К тому времени, когда они появились в нашей жизни, Берил де Зёте и Вальтер Шпис уже закончили свою книгу по балийскому танцу. Следующим по их плану было описание танцев Индии. Вальтер Шпис познакомился с моей матерью, когда она еще юной девушкой изучала классический индийский танец. Он смутно помнил кое-что из того, о чем она ему рассказывала, о ее мечте вступить в труппу, такую как были у Лейлы Рой или Удая Шанкара, участвовать в балетных постановках в Шантиникетане. «Танец в Индии переживает изменения», – рассказала она ему тогда. Уходили в прошлое кокетливые позы, покусывание губ, похлопывание ресницами, вместо этого основное внимание уделялось музыке и хорошей физической подготовке. «Я непременно буду танцевать в одной из таких трупп», – заявила она с убежденностью молодости, которая еще не ведает, что жизнь имеет обыкновение складываться по своему собственному сценарию. Вальтер Шпис никогда бы не догадался, что в жизни пылкой индийской девушки, которую он повстречал, не окажется места танцу.

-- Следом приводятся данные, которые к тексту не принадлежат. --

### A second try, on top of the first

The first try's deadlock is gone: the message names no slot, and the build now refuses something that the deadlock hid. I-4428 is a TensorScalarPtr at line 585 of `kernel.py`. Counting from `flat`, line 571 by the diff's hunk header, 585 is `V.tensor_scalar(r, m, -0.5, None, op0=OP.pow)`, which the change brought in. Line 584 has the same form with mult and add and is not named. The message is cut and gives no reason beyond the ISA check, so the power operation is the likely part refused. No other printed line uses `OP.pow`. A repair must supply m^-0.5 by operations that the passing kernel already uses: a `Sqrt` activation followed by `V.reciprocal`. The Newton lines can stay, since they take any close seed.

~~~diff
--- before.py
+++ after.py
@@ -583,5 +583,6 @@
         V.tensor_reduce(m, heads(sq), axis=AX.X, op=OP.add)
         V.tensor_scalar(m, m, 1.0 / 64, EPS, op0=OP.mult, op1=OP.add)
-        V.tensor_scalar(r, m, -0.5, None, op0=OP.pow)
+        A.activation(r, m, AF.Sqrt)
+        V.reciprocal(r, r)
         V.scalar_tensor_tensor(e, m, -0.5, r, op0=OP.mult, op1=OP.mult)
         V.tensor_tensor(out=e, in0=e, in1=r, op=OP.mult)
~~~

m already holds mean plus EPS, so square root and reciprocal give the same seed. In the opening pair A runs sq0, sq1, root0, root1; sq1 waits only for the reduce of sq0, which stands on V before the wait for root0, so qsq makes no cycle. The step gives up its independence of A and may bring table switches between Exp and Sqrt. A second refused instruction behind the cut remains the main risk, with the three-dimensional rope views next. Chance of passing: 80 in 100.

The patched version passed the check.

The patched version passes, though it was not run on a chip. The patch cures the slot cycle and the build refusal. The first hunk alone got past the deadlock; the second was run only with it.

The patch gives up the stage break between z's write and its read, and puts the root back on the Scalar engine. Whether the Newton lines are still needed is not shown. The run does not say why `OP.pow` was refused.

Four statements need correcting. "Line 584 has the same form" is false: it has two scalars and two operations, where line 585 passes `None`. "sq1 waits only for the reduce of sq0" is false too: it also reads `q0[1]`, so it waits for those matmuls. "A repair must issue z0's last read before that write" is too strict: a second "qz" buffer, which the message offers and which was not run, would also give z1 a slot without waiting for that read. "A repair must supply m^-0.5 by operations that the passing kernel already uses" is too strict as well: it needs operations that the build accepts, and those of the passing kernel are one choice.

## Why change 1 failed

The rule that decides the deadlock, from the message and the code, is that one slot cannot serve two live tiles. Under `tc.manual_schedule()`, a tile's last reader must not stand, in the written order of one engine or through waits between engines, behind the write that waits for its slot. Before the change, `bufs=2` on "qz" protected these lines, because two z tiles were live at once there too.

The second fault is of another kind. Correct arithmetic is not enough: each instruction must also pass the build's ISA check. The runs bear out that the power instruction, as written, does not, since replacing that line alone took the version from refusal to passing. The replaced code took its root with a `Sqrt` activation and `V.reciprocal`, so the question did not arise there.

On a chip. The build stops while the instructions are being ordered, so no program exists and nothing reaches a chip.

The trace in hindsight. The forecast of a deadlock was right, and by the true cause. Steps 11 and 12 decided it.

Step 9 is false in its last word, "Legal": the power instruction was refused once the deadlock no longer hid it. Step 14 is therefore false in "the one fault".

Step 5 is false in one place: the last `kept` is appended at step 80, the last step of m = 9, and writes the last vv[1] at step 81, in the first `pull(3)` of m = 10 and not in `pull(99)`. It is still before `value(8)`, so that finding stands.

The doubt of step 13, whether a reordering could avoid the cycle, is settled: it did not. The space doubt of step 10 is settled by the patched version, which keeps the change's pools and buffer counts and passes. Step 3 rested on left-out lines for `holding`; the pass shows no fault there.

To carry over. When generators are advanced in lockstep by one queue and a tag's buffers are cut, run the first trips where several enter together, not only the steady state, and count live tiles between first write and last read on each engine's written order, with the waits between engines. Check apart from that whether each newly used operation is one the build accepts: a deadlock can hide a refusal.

У моей матери осталась пара массивных ножных браслетов с тех времен, когда она училась у преподавателя в Дели. Иногда она доставала их из коробки, слегка трясла, чтобы услышать их мелодичный «джан-джан», и убирала обратно. Я никогда не видел ее танцующей, кроме одного раза, когда она вальсировала по гостиной Лизы Макнелли под музыку Штрауса, лившуюся из граммофона. Комната была заставлена столиками на тонких деревянных ножках, вязаными фигурками кошек и миниатюрными биг-бенами, которые они с Лизой, кружась, смахивали с их законных мест. Их танец продолжался, пока не замолк граммофон, после чего они упали на диван в облаке карминного и бирюзового шелка.


Никому из наших соседей, друзей семьи, ребят в моей школе не было известно, что у нас бывают гости из-за границы. Да не откуда попало, а с острова, окруженного со всех сторон Индийским океаном, где есть еще тысячи и тысячи других островов, частью неисследованных, частью бывших просто куском скалы, возвышающимся над морской гладью, а иногда являющих собой целый мир в миниатюре – с горами, храмами, дворцами, морями, реками, полями, деревнями и городами. Мать рассказывала мне, что всю их страну можно обойти за несколько дней, ну а чтобы отправиться куда-нибудь еще – понадобится лодка. Я и Дину начали играть в игры, в которых присутствовали акулы, аллигаторы, корабли. Питались мы в основном дикими свиньями и рыбой, жаренными на открытом огне. Ели воображаемые финики, лазали по воображаемым деревьям за кокосами, чтобы было что пить. Плоды мы разрубали теми же мачете, которыми забивали оленей на мясо.

Как-то утром мать уехала с гостями в тонге. Это случилось вскоре после их первого появления в нашем доме. Мать прознала о большом знатоке танца катхак, этот человек жил и давал уроки в старой части Мунтазира, в лабиринте тесных улочек прошлого века, застроенных старинными домами, мечетями, рынками и борделями. Завидев, как она забирается в тонгу и усаживается рядом с Берил де Зёте, морщинистый старик-сторож у ворот Дину принялся кричать:

– Бибиджи![31] Скажите этим сагибам, что я видел их страну! Ради них пересек черную воду! Ради них сражался! Ради них убивал! Скажите им, чтобы дали мне землю! Скажите им, что мне нужен дом! Хабардар![32]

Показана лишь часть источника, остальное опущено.